Conrad Carel Käyser (5 November 1876 – 26 April 1939) was a Dutch naval officer, explorer and mountaineer. He led two expeditions in Suriname, among which the expedition at the end of the 1930s to mark the Brazilian–Surinamese border.

== Biography ==
Conrad Carel Käyser was born on 3 November 1876 in Oosterhout, North Brabant.

He pursued a regular study for naval officers and had subsequent promotions in his career by the Royal Netherlands Navy. He was appointed Adjutant First Class on 2 August 1887, Lieutenant at sea Second Class in 1900, Lieutenant at sea First Class on 1 January 1912, Captain Lieutenant at sea on 16 April 1921, Captain at sea on 1 December 1926, and Schout-bij-nacht on 26 January 1929. He finally was promoted to Vice Admiral on 16 March 1931, the day he was honourably discharged from his naval service.

In 1910 he was one of the members of the expedition of Eilerts de Haan to the Upper Suriname River. De Haan passed away on the way and Käyser took over the lead of the expedition. In the Dutch East Indies he also seized every opportunity to engage in mountaineering, which he also pursued in Europe. From 1935 to 1938 he led the expedition to mark the Brazilian–Surinamese border. It took three years and had two intermissions in Paramaribo to wait for a more favourable time of year. After his return and the signing of the border demarcation protocols with England and Brazil he stayed in Paramaribo for some time until his departure to the Netherlands on 24 February 1939.

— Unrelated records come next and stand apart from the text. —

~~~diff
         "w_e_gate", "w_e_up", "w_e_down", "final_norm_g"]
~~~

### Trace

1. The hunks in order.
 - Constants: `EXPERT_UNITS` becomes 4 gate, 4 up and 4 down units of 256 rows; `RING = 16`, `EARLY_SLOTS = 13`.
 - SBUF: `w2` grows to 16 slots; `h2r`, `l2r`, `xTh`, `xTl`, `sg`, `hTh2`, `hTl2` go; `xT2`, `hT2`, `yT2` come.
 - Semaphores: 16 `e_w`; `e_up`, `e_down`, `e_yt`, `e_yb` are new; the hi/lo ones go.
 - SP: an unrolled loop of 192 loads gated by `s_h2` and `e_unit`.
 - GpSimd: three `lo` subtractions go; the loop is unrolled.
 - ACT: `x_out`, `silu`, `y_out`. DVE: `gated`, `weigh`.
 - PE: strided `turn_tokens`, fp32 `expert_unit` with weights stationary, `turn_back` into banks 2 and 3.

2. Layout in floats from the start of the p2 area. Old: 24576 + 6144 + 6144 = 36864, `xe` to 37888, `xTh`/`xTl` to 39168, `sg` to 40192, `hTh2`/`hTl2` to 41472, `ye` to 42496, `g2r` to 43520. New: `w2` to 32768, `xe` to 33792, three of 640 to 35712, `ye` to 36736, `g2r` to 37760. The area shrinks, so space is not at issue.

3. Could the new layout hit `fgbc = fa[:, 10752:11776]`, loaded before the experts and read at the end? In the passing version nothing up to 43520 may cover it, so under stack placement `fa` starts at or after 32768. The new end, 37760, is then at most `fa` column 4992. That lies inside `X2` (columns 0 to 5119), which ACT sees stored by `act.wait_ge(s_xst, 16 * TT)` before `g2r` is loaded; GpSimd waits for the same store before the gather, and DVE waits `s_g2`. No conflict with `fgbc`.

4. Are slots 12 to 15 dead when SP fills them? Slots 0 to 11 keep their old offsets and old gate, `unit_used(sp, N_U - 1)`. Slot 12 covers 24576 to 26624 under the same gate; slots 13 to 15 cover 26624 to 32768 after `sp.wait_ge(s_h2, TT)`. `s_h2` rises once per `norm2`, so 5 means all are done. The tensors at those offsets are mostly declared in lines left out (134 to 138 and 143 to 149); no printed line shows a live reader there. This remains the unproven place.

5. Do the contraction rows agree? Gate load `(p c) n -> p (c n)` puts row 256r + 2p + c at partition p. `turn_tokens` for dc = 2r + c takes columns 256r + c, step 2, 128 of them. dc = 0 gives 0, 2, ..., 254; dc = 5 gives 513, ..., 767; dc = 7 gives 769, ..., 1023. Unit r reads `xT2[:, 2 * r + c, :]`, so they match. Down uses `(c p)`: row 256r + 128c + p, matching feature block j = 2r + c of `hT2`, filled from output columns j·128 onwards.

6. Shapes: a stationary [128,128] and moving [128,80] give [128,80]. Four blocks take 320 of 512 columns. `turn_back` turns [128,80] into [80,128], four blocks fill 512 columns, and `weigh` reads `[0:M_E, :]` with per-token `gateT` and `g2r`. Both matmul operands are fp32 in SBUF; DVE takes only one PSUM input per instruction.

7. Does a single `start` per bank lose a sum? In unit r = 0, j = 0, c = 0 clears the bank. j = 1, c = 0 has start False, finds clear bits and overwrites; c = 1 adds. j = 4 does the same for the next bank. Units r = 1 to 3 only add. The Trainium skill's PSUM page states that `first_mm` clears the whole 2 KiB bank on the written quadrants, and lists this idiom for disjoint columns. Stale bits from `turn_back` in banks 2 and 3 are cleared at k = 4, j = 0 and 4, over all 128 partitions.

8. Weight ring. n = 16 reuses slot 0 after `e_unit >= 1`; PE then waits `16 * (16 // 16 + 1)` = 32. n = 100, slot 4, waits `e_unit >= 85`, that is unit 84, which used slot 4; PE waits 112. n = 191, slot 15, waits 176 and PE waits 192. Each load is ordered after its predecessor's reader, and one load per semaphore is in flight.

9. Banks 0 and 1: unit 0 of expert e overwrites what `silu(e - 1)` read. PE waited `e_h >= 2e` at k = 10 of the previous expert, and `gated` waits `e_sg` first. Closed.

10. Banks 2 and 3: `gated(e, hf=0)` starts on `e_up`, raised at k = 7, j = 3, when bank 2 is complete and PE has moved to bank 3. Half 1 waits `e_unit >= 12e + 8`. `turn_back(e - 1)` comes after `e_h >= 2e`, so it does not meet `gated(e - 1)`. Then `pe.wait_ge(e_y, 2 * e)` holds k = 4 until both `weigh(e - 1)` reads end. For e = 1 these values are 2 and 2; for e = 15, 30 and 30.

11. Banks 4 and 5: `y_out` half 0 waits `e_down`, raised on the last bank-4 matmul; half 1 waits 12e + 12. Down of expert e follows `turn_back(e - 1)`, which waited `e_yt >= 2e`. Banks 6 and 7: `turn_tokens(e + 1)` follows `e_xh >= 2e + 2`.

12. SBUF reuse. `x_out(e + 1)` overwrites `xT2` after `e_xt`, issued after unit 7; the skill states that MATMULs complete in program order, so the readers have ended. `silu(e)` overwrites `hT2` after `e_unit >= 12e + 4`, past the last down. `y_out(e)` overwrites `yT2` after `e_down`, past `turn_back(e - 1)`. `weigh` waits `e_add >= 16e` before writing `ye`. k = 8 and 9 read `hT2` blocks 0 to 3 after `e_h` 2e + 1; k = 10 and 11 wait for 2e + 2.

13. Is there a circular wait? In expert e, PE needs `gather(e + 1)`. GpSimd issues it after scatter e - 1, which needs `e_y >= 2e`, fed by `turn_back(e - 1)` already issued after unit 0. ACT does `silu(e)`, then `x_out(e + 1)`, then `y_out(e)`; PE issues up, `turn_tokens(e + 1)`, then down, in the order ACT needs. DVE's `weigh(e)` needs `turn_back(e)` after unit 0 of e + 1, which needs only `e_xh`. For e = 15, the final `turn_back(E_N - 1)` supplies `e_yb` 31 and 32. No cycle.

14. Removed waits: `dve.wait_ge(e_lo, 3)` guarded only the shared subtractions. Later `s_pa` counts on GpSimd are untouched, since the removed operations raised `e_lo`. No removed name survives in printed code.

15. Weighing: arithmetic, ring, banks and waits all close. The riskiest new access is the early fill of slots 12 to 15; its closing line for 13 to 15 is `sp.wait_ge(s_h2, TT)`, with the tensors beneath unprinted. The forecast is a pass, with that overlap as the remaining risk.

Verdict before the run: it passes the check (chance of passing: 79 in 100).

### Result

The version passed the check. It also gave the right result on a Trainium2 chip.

Shortly after his arrival he had a conversation with minister Charles Welter on 26 April 1939 at the office in the Ministry of the Colonies in The Hague. There, at the age of 62, Käyser suffered a sudden heart attack and medical assistance was promptly summoned in vain. On 29 April 1939, he was laid to rest at the cemetery of Oud Eik en Duinen.

==Awards and honours==
Käyser was decorated as a Knight in the Order of the Netherlands Lion and Commander in the Order of Orange-Nassau for his role in Suriname. Next to them, he was decorated in several foreign orders. In 1939, he was posthumously awarded the rank of Grand Officer in the Order of the Southern Cross in Brazil. The Käyser Mountains are named after him.